DIRECTIONS:
Among these entries, how many lines contain "scores"? Say the number and nothing else.

[EXTRACTED ENTRIES Boundary: Start]

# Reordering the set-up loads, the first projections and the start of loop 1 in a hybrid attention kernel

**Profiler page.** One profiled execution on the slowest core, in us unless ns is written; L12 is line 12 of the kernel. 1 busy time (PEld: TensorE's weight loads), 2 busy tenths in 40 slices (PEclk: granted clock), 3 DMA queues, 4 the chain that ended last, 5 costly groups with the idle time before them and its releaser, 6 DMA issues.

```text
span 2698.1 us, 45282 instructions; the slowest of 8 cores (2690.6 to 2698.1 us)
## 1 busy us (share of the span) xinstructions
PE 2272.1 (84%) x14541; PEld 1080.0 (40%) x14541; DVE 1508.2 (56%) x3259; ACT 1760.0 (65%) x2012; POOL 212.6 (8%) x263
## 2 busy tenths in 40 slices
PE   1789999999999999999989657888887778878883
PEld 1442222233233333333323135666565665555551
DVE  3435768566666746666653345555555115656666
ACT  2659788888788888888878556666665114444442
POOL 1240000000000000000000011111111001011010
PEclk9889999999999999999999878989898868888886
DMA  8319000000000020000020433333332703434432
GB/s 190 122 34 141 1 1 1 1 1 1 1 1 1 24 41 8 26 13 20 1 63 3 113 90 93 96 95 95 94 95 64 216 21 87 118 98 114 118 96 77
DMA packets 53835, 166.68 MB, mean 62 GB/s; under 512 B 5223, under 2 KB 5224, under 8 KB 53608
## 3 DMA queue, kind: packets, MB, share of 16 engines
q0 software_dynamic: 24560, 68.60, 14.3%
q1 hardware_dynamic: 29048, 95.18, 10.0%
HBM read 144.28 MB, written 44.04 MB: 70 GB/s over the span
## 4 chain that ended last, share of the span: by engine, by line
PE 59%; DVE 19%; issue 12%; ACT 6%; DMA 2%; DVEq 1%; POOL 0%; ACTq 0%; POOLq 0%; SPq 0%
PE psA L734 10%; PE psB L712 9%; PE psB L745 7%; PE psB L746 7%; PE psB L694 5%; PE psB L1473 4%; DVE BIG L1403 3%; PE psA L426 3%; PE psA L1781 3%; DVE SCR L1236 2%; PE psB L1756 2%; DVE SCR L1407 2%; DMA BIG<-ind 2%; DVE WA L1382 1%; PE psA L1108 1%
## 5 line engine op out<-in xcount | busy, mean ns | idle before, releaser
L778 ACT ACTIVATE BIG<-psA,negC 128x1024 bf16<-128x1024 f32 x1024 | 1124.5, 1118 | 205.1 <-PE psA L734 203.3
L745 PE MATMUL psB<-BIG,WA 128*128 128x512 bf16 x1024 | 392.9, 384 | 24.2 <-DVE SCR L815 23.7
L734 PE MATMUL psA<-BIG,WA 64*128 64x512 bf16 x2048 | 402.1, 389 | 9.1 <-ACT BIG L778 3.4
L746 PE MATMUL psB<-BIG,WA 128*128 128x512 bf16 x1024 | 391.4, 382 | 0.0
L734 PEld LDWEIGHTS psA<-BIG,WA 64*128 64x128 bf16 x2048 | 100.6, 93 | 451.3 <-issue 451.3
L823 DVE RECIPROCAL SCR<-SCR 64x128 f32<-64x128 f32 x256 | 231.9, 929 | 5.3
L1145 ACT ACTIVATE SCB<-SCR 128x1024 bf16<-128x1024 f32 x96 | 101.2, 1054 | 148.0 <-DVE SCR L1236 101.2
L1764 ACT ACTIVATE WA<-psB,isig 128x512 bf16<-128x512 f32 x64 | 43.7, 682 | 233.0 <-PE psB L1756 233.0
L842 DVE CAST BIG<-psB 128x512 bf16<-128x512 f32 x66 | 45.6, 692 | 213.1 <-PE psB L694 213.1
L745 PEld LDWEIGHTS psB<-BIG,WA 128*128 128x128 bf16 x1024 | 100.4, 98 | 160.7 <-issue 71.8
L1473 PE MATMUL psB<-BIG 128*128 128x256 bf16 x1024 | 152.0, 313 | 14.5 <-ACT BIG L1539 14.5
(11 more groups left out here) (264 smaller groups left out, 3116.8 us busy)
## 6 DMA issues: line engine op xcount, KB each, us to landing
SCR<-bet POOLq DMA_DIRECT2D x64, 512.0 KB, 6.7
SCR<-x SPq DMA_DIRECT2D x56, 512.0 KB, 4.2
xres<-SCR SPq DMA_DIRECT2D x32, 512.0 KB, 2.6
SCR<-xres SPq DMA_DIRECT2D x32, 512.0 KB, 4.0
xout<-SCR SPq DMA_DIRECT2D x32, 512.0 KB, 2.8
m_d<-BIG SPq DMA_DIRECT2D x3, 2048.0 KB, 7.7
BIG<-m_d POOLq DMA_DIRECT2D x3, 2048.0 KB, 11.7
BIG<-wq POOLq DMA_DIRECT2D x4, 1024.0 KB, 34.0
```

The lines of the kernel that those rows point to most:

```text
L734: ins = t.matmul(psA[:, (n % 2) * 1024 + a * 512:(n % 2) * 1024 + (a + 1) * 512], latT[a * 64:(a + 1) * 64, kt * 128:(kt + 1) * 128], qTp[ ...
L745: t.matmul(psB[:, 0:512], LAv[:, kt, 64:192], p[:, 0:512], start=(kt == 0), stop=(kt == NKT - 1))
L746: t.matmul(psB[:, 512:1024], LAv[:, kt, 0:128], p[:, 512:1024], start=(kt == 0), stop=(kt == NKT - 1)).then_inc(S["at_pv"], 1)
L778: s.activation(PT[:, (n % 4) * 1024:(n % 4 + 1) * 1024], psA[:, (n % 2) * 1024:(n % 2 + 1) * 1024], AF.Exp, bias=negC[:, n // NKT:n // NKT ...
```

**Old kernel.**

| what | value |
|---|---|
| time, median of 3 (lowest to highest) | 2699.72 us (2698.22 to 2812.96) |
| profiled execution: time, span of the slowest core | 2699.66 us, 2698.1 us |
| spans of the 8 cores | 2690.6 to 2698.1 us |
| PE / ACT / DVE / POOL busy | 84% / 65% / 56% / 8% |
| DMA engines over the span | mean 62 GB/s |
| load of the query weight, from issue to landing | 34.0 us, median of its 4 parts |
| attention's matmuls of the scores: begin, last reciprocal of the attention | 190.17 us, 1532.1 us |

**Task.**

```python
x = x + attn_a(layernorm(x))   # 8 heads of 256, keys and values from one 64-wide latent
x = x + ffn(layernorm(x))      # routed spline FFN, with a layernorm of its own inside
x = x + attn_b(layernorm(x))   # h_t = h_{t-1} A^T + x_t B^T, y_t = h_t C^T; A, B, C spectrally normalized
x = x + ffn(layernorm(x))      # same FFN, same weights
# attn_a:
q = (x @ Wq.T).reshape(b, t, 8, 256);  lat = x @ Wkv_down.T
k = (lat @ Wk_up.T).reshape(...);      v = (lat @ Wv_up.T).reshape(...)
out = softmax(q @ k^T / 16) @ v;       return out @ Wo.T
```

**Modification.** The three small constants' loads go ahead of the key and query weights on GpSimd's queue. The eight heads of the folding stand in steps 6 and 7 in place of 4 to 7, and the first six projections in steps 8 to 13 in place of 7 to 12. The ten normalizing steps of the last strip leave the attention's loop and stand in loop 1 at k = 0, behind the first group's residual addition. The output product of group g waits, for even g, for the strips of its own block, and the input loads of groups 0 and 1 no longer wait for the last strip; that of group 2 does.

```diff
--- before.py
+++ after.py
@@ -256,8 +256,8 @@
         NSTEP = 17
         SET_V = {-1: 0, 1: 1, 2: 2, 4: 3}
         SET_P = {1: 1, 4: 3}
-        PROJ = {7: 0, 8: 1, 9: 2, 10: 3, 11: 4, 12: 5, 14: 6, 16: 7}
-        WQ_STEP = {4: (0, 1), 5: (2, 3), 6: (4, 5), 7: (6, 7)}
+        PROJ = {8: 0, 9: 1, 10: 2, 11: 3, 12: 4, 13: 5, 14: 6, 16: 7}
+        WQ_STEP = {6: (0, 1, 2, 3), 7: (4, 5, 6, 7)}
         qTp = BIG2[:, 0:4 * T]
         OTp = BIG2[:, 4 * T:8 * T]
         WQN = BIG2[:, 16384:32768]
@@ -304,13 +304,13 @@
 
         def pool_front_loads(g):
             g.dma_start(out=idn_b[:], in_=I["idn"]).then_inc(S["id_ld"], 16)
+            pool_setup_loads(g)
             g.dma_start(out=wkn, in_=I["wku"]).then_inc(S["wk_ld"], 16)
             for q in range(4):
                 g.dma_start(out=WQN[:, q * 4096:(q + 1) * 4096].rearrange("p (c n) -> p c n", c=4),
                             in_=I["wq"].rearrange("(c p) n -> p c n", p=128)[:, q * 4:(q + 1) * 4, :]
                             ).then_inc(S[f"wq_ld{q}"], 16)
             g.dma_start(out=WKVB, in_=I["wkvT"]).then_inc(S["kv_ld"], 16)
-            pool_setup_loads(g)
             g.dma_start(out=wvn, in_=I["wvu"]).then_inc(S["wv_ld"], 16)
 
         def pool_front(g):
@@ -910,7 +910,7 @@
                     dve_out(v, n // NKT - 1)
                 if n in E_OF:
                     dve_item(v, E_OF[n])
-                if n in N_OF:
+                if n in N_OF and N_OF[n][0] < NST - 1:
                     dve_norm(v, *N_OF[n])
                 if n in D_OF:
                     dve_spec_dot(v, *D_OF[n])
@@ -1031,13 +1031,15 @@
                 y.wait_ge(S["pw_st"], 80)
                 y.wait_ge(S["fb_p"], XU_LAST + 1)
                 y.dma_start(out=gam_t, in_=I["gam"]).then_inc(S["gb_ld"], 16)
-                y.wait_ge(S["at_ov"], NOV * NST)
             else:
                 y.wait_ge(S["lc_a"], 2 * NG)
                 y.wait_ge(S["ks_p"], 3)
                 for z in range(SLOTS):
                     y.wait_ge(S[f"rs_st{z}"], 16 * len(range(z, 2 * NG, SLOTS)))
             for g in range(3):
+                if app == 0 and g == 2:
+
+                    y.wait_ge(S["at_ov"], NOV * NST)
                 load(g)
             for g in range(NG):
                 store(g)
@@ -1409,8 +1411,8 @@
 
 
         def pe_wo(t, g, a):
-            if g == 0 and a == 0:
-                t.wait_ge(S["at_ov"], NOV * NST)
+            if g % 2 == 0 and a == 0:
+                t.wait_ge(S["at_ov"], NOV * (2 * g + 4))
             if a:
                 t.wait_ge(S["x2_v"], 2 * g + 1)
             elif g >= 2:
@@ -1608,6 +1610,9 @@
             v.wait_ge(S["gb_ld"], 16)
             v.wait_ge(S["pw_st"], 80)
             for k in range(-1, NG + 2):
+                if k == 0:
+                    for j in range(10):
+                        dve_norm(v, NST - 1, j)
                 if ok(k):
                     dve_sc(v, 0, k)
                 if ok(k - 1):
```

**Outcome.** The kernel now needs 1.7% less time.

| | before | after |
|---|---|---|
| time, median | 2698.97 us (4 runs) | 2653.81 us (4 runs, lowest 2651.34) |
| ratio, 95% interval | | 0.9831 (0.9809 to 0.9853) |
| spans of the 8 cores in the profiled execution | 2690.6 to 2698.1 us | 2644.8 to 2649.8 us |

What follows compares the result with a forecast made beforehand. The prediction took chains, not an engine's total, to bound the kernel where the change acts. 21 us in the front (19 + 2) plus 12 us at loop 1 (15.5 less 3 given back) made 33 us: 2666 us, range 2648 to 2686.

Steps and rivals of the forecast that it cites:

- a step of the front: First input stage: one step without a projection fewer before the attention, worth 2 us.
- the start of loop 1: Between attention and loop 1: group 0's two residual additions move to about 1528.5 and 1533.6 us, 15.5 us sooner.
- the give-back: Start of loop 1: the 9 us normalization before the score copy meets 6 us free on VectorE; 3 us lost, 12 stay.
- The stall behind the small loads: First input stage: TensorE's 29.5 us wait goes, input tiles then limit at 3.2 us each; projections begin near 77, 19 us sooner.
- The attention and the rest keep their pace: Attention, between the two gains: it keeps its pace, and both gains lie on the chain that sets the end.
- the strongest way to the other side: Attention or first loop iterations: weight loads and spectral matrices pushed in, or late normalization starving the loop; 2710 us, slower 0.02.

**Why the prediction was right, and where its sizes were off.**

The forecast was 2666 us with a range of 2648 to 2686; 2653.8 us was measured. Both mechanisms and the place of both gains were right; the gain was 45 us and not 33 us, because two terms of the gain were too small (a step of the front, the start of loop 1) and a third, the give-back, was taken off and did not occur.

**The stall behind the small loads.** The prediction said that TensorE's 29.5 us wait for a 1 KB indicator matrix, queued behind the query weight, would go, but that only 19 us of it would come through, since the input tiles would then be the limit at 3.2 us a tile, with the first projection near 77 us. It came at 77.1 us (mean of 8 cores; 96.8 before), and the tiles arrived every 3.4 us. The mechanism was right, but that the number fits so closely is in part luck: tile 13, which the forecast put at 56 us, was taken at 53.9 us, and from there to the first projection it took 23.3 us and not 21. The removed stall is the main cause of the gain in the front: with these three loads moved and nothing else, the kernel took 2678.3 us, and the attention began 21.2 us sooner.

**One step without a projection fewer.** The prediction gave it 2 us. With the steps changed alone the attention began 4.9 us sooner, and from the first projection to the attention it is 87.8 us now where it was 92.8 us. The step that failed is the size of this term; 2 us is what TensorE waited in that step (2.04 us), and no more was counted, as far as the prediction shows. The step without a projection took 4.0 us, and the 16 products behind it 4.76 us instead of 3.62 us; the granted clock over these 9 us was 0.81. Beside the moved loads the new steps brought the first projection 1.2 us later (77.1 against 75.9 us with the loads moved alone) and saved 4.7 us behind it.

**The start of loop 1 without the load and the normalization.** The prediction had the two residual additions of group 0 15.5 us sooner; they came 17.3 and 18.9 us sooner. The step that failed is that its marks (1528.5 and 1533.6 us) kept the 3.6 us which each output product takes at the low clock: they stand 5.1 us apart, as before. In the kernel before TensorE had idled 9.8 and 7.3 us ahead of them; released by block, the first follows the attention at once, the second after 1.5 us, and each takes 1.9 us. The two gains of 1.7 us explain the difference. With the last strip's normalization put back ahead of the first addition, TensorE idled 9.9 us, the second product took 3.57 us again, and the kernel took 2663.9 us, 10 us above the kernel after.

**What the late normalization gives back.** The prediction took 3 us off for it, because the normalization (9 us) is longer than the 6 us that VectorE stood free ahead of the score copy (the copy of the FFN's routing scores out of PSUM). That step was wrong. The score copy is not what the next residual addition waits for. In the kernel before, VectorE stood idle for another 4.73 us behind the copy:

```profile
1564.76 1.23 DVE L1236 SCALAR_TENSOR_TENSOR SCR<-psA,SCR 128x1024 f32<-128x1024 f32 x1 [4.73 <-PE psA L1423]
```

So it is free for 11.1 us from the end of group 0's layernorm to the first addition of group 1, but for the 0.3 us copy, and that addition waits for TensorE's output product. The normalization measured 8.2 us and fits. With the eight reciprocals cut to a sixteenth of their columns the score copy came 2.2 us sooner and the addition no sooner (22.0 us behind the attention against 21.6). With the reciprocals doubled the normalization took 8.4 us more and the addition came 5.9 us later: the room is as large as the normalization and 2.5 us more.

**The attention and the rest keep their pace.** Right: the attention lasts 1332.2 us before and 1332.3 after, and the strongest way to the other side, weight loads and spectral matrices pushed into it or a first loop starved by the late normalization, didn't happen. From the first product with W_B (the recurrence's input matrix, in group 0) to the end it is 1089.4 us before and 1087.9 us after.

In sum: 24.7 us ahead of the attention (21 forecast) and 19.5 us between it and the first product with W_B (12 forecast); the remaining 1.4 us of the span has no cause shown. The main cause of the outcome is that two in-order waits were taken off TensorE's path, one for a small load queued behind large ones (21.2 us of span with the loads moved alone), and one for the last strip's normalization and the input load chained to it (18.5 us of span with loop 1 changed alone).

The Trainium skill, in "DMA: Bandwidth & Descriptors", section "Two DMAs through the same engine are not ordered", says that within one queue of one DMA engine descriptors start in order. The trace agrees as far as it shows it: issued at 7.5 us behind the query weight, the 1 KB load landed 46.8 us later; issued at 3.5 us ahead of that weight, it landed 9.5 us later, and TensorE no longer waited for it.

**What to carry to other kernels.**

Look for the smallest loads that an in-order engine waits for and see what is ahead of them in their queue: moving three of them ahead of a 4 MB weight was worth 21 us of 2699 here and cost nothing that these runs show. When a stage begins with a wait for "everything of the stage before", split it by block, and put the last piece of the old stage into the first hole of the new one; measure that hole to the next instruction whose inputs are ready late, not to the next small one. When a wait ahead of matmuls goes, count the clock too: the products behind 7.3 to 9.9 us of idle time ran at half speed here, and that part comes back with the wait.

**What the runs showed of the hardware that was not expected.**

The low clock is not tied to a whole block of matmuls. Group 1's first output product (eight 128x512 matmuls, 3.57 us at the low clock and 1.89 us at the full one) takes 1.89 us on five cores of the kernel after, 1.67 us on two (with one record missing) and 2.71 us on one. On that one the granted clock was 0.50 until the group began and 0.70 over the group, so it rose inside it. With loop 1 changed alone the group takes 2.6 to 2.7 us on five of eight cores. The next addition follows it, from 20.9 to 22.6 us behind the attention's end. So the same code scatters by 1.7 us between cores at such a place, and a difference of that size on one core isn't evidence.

[EXTRACTED ENTRIES Boundary: End]

RESULT OF THIS TASK:
2